John Pridgeon Jr. (August 1, 1852 - March 16, 1929) was an American businessman and politician who was the mayor of Detroit from 1888 to 1889. He was president of the Pridgeon Transportation Company, a marine transport company.

==Biography==
Pridgeon was born in Detroit on August 1, 1852, the son of Captain John and Emma Nicholson Pridgeon. Pridgeon was educated in the Detroit Public Schools and the Detroit Business University.

In 1871, he joined as a clerk his father's business of buying, selling, and operating sailing ships and tugs; the family also owned and operated the Detroit & Windsor Ferry.

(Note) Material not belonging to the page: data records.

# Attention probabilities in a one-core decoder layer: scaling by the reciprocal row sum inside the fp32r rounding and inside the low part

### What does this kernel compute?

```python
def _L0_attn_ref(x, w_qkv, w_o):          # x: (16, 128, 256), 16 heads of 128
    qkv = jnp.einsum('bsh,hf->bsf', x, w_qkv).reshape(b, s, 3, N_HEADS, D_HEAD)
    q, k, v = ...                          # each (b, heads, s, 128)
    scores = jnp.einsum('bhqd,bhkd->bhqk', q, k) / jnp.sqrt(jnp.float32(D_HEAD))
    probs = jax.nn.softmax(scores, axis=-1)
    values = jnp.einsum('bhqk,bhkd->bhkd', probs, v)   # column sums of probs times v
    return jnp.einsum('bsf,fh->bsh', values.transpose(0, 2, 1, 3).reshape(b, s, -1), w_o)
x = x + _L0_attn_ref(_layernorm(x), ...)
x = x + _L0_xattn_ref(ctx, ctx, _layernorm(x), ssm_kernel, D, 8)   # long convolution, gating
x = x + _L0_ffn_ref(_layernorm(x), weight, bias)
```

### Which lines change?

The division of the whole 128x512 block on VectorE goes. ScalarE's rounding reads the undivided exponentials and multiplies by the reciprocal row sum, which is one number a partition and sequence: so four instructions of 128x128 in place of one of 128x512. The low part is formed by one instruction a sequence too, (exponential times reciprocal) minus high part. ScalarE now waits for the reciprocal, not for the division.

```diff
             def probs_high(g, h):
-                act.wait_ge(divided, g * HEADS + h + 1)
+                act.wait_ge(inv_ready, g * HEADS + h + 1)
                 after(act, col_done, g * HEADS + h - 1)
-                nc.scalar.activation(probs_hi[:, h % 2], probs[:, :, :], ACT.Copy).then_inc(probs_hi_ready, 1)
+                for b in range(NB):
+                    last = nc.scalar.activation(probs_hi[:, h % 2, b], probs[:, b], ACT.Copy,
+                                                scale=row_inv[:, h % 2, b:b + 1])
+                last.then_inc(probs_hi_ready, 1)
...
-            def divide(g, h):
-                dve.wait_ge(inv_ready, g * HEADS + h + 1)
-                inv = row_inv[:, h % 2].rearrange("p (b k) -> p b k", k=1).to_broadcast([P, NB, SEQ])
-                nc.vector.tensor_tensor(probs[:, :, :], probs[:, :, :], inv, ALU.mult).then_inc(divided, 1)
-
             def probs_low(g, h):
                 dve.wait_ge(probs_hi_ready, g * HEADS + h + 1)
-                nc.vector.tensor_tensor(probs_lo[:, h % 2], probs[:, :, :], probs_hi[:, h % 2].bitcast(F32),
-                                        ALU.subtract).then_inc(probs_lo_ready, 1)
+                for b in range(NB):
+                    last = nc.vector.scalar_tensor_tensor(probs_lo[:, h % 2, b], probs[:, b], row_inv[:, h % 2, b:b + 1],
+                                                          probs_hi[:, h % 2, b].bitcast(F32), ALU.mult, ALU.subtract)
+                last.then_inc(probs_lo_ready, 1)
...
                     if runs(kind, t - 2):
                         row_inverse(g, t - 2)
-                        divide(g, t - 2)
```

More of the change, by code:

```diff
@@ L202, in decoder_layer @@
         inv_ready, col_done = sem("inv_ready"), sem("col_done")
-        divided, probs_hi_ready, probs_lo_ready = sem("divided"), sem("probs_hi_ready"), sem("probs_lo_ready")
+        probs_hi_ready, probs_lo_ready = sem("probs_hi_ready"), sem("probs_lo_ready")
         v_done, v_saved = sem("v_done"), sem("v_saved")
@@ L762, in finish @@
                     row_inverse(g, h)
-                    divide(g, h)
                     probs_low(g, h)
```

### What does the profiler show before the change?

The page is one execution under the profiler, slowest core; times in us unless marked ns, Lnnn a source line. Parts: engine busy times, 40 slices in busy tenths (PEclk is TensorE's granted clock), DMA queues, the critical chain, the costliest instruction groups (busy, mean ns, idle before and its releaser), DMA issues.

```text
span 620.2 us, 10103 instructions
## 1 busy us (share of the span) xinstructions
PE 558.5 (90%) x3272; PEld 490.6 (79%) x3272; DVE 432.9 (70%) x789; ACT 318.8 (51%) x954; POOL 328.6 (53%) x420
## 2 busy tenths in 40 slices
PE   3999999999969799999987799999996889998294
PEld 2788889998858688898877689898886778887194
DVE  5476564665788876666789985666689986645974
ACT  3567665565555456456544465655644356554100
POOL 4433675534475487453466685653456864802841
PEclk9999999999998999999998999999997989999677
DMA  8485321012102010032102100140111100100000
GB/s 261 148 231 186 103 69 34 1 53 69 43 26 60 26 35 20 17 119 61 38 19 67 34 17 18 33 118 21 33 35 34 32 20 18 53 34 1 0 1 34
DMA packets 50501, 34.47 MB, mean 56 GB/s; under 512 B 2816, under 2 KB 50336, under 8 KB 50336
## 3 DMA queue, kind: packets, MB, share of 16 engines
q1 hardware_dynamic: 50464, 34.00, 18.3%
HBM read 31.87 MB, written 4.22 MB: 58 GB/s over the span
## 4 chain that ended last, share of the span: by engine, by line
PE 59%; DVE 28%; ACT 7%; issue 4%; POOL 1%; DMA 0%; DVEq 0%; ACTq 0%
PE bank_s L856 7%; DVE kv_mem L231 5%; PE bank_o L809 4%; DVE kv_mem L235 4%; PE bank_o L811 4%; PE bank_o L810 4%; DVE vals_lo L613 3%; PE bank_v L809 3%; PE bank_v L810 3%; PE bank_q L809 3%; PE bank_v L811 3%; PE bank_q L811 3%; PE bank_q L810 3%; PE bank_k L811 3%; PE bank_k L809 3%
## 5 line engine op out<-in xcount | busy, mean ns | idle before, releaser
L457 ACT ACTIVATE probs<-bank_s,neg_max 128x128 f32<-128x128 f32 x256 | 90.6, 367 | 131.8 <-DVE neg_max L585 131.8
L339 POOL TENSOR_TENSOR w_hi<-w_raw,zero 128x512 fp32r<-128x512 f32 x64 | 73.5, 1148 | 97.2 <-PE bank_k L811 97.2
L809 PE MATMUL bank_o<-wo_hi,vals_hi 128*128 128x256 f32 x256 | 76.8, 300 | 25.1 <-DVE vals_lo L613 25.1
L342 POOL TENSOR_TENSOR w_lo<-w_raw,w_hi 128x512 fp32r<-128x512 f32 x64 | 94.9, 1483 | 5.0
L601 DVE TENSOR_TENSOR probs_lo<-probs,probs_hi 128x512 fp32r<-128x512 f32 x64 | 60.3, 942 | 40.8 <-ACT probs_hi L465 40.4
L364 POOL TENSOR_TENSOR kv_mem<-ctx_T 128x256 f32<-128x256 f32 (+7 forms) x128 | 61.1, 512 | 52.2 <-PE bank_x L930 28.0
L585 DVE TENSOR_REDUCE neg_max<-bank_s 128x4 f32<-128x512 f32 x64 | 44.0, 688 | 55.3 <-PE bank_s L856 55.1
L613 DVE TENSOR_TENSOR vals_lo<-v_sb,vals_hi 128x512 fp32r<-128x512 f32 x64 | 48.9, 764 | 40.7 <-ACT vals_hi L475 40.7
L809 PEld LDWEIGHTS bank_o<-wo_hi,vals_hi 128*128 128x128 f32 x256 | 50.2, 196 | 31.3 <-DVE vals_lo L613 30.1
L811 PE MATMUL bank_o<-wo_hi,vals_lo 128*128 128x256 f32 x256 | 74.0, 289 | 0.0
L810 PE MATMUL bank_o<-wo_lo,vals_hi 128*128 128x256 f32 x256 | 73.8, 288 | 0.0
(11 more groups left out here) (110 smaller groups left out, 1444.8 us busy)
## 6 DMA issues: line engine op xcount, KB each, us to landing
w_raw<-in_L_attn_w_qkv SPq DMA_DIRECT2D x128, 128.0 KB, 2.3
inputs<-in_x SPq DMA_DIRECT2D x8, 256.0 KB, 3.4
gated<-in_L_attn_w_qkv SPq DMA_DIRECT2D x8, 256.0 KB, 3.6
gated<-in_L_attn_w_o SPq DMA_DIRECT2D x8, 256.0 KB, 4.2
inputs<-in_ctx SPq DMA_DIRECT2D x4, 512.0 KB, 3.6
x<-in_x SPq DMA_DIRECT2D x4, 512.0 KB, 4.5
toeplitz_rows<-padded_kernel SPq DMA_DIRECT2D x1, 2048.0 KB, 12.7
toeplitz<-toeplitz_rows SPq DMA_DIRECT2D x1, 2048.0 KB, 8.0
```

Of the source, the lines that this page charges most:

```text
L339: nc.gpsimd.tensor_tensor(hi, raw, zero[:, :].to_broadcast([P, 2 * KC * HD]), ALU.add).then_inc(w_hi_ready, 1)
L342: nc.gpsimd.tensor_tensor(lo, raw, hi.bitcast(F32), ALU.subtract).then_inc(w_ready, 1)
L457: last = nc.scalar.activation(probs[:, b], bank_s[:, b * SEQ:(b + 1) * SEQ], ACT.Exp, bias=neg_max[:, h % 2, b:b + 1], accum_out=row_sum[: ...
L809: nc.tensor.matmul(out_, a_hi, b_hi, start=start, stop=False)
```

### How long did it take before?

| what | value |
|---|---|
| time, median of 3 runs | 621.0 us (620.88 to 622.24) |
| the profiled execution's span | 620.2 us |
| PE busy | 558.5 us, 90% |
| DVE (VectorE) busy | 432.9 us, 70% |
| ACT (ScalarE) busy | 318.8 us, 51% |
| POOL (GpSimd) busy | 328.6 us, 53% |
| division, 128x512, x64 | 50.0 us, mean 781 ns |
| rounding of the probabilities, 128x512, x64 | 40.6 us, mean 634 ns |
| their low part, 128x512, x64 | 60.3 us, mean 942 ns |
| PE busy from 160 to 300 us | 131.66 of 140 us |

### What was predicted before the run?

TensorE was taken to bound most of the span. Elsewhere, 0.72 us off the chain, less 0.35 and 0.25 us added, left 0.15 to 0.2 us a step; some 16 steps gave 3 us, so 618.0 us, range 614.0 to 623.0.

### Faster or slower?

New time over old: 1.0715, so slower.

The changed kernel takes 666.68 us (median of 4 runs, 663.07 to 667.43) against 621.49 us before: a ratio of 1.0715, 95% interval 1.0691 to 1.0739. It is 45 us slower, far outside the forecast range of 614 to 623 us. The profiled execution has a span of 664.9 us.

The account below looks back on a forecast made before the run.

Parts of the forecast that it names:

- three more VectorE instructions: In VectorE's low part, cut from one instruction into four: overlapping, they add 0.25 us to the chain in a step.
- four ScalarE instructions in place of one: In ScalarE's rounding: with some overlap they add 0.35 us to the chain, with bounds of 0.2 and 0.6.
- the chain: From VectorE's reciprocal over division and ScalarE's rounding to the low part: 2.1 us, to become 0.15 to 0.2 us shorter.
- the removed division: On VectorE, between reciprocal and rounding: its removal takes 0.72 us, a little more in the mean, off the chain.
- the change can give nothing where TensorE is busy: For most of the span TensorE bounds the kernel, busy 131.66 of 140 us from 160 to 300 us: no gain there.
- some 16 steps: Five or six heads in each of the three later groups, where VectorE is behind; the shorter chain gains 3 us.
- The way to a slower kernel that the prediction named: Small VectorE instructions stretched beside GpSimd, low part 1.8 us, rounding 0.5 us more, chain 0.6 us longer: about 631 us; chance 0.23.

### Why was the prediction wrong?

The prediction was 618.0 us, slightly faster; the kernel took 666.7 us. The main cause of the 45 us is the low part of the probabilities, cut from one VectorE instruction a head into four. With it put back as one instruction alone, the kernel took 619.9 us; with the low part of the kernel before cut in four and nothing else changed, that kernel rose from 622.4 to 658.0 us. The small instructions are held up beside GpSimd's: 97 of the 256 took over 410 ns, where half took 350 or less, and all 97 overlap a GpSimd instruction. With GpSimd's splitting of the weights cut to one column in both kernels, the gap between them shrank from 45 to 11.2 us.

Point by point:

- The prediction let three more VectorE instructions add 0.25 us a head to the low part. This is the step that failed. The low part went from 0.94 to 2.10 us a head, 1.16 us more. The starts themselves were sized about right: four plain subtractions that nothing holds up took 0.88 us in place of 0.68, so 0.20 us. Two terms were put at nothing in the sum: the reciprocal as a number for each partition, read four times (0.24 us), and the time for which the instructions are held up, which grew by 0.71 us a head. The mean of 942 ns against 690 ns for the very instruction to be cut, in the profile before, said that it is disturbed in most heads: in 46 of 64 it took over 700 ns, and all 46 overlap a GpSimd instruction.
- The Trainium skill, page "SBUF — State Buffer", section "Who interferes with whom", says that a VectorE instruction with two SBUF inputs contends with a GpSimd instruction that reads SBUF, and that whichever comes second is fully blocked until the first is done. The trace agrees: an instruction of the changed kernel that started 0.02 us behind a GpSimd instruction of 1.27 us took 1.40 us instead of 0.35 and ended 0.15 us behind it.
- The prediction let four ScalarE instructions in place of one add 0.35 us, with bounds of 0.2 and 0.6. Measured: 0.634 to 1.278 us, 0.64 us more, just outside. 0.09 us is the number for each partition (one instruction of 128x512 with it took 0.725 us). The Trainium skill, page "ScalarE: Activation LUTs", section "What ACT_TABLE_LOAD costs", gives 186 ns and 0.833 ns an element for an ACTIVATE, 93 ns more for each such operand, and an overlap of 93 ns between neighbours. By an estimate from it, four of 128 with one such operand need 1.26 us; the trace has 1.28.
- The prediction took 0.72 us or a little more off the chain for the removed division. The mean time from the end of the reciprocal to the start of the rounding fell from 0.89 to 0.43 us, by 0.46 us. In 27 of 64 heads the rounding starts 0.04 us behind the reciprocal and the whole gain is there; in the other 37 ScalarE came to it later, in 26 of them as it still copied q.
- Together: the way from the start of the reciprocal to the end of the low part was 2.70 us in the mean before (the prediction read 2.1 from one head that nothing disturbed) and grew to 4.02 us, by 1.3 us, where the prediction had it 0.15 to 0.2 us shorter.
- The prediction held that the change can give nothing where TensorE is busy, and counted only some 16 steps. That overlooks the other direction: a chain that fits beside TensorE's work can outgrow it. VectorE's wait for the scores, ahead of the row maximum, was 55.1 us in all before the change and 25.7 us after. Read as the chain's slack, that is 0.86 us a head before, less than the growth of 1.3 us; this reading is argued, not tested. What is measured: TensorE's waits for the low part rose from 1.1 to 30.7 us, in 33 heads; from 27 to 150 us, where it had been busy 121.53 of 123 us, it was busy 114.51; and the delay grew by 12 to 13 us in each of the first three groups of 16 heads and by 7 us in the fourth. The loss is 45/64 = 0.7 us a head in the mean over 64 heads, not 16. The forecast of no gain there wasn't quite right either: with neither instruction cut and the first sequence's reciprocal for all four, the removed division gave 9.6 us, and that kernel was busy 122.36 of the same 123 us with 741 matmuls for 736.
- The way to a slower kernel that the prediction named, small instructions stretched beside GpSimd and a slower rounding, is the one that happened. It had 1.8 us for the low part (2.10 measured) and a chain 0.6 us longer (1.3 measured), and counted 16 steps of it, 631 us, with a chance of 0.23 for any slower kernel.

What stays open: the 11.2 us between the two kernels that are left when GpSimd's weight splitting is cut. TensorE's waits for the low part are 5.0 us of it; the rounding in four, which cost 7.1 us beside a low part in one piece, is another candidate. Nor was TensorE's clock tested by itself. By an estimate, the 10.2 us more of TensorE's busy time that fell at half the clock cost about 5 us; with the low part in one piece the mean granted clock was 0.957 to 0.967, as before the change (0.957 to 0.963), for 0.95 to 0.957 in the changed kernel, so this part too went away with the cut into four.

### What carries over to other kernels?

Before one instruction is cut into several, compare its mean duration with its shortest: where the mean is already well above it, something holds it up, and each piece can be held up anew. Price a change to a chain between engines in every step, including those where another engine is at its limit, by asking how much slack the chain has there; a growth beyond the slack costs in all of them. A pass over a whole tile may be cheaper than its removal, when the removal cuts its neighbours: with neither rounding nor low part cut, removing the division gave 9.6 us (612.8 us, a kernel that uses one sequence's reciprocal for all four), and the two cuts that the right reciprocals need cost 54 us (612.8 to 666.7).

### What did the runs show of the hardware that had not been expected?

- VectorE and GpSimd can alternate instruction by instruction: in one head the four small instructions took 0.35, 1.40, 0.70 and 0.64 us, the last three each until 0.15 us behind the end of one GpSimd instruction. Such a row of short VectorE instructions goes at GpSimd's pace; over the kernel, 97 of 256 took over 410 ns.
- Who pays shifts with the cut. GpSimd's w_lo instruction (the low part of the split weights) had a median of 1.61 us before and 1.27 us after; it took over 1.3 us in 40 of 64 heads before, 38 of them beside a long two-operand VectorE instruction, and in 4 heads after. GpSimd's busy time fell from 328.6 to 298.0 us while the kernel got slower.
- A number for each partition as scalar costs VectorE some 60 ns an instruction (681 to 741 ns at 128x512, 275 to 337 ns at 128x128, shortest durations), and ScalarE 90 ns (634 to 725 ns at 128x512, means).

In 1874, Pridgeon married Cora Edgar; the couple had two sons, neither of whom outlived their parents. In 1911, Cora sued for and was granted a divorce. In 1915, Pridgeon married a second time to Mrs. Blanche Pridgeon Cate, the widow of a classmate of Woodrow Wilson and a distant relative.

In 1876 he became an agent of the Chicago and Grand Trunk line of steamers, stationed at Port Huron, Michigan; in 1879 the line was dismantled and he rejoined his father's business.

Pridgeon was a member of the first Park Commission, serving from 1879 to 1883. He was elected to the city council as a Democrat. in 1885, and in 1887 was elected mayor of Detroit, serving one term from 1888 to 1889. He later served as a member of the Police Commission from 1891- 1892.

After his stint as mayor, Pridgeon diversified his business interests, and in the years 1890 to 1900 served variously as president of the State Transportation Company, president of the Pridgeon Transportation Company, vice-president of the White Star Line, vice-president of the Red Star Line, and vice-president of the River Savings Bank.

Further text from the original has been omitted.